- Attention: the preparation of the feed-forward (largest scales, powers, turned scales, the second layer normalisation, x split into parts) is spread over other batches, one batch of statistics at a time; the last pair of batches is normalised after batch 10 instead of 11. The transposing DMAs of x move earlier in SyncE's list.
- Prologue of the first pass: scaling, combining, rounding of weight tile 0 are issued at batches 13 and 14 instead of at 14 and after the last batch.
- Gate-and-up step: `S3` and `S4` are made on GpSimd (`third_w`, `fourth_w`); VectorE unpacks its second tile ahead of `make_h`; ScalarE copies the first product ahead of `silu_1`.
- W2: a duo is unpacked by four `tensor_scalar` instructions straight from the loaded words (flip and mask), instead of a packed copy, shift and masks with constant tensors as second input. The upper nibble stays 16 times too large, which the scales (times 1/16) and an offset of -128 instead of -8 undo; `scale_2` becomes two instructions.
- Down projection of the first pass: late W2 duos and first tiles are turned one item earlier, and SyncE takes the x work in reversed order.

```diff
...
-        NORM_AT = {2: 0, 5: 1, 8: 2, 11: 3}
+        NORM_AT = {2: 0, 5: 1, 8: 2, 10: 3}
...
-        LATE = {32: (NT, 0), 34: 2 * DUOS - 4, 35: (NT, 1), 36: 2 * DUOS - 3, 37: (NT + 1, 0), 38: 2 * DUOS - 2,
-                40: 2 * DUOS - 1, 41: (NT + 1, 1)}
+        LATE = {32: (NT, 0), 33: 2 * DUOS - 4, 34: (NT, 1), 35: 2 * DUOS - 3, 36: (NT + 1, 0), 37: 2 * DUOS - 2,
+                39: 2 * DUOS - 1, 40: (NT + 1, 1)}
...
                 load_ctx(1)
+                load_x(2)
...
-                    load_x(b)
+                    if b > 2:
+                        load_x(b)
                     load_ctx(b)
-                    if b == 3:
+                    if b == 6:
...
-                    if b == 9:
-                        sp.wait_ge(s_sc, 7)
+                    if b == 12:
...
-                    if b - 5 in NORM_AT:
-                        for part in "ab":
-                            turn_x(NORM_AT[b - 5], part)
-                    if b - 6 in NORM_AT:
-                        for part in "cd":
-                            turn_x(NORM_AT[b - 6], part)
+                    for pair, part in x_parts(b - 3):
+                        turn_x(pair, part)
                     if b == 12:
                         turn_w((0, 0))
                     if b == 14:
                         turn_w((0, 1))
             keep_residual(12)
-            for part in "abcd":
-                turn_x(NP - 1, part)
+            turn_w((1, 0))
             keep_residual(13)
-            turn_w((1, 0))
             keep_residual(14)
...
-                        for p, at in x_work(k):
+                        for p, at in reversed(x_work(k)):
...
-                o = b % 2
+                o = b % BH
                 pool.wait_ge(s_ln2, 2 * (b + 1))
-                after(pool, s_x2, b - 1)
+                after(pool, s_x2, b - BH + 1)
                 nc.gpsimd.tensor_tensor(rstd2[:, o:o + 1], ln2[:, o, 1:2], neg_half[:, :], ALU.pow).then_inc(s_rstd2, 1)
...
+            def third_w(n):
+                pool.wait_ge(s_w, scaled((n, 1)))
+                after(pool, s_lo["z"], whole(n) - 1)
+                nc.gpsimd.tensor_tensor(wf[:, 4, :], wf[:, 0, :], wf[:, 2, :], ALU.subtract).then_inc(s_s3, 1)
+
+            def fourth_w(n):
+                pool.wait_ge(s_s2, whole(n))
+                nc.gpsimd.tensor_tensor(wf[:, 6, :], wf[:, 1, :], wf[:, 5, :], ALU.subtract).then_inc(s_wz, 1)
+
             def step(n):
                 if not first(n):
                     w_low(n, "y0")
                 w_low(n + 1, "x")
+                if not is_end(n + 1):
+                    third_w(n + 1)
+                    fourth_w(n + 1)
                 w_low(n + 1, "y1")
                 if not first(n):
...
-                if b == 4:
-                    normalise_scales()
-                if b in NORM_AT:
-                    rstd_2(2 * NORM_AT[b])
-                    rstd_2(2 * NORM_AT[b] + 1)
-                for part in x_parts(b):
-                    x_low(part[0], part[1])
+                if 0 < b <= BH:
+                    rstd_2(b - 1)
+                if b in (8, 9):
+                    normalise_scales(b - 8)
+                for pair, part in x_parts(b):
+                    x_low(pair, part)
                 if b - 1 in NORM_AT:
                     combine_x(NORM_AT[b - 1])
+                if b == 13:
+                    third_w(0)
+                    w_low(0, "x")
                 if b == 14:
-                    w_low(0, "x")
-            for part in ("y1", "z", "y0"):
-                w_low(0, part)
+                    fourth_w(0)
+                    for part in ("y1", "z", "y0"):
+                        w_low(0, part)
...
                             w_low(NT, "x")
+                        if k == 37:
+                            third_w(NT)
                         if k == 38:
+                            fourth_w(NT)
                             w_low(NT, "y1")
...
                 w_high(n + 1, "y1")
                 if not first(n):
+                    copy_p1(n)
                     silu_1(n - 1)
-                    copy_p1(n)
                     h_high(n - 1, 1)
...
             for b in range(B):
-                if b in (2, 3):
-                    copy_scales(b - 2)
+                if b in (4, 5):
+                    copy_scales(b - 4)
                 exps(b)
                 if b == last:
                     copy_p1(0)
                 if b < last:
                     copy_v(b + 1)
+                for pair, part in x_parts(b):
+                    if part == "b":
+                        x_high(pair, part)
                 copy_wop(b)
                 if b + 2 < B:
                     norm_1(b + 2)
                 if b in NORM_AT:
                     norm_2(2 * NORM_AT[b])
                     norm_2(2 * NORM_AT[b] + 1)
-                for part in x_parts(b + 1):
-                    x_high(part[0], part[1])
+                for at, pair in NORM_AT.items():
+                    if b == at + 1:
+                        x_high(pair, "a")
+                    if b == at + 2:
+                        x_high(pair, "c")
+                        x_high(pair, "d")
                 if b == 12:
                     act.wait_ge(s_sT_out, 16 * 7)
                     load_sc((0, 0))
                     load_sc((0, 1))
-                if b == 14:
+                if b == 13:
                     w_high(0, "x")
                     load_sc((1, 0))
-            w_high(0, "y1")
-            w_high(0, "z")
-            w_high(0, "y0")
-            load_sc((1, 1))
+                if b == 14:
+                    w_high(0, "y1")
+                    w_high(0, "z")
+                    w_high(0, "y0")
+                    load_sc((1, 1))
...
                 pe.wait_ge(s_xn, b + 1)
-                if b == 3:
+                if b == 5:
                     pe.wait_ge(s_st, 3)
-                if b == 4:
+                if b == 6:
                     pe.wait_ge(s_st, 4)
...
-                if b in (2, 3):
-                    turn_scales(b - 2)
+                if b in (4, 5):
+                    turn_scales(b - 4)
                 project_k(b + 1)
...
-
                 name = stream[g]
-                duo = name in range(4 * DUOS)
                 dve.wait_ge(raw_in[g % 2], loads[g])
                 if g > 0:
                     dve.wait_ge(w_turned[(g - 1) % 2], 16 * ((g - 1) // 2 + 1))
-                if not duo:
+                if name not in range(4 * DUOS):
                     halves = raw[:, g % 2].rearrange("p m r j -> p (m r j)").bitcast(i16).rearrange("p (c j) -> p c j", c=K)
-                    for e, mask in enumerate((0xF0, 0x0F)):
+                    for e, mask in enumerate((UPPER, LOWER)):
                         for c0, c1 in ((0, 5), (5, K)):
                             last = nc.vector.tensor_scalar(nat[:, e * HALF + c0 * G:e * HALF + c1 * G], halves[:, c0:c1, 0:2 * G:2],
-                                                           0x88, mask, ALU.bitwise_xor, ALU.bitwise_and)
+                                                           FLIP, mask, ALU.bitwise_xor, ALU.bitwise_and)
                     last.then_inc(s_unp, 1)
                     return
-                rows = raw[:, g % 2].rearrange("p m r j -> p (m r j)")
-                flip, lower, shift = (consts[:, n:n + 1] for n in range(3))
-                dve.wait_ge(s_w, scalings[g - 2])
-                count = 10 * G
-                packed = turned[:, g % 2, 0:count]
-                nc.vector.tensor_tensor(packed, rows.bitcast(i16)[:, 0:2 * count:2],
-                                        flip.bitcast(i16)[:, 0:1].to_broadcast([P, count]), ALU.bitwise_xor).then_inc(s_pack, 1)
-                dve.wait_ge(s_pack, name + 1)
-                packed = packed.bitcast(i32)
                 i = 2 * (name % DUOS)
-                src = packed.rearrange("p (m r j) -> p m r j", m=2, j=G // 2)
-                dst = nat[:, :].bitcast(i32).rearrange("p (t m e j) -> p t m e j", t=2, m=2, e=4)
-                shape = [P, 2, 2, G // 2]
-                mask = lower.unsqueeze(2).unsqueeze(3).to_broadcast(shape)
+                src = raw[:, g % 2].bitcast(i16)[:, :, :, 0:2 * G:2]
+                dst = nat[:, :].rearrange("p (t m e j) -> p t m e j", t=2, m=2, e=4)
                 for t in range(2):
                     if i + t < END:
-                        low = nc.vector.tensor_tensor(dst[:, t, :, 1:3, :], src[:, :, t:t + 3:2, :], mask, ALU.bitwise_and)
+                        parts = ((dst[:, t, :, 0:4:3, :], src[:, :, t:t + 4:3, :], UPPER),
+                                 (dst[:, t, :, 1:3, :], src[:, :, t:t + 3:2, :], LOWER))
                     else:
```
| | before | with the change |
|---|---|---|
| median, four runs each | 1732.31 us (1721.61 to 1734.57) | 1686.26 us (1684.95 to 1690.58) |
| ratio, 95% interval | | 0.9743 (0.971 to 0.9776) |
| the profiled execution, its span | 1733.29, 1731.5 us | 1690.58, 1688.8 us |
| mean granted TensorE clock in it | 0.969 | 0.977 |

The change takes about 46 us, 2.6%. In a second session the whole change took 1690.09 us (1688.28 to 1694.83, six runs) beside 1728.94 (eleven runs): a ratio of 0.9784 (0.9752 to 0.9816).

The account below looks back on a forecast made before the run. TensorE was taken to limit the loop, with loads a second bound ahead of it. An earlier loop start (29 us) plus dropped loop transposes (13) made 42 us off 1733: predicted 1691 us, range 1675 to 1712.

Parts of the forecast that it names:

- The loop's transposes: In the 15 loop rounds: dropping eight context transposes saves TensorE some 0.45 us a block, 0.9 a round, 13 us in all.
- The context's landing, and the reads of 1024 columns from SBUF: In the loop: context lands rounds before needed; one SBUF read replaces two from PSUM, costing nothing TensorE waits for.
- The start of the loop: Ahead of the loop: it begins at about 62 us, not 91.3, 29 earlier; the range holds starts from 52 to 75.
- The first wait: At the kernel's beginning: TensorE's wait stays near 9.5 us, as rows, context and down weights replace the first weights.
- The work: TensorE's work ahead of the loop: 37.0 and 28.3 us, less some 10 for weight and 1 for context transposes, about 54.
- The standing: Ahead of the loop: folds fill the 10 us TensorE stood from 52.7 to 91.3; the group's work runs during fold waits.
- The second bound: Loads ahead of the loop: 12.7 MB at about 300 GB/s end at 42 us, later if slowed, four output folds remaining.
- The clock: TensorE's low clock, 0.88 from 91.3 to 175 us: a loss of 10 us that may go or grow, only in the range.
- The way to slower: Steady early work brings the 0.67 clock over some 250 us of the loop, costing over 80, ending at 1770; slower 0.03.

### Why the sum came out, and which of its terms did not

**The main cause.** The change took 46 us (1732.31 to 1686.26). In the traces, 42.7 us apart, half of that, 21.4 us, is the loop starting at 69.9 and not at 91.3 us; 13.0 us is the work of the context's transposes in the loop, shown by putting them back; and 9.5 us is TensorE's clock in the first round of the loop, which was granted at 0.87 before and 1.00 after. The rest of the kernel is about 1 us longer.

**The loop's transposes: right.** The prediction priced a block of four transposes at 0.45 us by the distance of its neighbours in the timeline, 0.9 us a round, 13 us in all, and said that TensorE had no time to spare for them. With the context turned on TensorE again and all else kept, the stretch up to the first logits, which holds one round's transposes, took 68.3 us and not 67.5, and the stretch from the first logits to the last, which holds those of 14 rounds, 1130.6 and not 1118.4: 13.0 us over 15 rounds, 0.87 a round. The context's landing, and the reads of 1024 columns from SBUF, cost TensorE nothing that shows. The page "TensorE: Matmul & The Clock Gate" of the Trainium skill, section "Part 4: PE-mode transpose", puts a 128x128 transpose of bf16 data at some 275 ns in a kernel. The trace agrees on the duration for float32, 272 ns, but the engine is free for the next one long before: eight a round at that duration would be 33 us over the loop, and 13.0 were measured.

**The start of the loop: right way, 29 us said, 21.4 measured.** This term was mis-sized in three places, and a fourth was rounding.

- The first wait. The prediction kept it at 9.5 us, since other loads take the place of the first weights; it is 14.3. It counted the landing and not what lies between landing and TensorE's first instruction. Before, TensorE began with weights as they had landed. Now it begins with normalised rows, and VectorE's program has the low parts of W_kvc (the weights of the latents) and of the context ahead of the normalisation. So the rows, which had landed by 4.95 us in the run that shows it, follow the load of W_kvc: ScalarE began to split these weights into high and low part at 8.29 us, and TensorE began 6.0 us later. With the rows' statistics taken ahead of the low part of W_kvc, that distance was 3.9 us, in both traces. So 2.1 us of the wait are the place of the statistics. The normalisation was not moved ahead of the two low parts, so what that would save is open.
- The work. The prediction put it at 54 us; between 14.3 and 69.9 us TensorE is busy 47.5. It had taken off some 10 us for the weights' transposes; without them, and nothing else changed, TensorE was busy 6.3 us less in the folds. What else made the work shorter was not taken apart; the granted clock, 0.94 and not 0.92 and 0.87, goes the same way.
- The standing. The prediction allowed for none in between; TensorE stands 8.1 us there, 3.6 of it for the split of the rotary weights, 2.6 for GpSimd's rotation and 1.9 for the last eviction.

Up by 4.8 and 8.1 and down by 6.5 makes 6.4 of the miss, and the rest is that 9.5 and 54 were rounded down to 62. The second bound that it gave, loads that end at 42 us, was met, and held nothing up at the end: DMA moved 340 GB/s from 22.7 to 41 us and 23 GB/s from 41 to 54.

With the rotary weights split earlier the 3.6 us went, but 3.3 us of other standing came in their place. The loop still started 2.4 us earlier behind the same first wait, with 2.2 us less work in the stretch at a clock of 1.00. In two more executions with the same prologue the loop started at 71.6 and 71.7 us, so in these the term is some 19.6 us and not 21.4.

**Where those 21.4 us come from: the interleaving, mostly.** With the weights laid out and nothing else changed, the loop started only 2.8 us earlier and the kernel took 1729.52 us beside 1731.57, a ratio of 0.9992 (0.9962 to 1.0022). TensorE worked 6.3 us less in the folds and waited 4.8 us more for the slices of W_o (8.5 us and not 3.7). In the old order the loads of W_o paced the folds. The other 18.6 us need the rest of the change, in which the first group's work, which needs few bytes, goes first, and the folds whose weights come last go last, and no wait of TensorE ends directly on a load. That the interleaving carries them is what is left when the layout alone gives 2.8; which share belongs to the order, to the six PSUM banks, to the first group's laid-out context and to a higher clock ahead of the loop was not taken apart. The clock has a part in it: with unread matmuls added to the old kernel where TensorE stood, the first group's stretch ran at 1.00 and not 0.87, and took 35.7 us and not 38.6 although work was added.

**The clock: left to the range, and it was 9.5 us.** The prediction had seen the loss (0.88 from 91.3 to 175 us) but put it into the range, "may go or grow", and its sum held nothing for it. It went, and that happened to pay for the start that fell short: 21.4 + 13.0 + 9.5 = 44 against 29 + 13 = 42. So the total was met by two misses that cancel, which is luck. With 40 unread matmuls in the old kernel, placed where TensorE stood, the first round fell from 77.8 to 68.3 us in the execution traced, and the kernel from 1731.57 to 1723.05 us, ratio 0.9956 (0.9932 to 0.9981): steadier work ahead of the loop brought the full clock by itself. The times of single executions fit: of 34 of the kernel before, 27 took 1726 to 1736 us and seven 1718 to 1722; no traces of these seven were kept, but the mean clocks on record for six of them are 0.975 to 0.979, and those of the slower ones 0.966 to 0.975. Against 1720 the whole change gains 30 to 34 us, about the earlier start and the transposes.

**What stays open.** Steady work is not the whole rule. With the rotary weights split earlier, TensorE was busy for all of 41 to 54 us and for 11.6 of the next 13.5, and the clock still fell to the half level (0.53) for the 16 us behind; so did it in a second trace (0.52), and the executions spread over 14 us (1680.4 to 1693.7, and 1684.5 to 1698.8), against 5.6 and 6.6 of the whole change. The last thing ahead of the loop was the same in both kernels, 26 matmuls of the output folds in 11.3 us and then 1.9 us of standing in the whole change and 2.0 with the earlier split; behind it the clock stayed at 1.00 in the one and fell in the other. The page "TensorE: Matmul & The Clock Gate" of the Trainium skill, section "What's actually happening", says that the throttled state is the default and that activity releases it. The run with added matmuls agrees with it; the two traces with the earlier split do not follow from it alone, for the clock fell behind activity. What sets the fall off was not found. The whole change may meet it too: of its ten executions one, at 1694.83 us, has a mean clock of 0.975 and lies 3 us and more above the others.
·····
#### WORK ITEM
Every line in the entries above that mentions the word "step" must be shown.

#### RESULT FOR THIS TASK
- Gate-and-up step: `S3` and `S4` are made on GpSimd (`third_w`, `fourth_w`); VectorE unpacks its second tile ahead of `make_h`; ScalarE copies the first product ahead of `silu_1`.
             def step(n):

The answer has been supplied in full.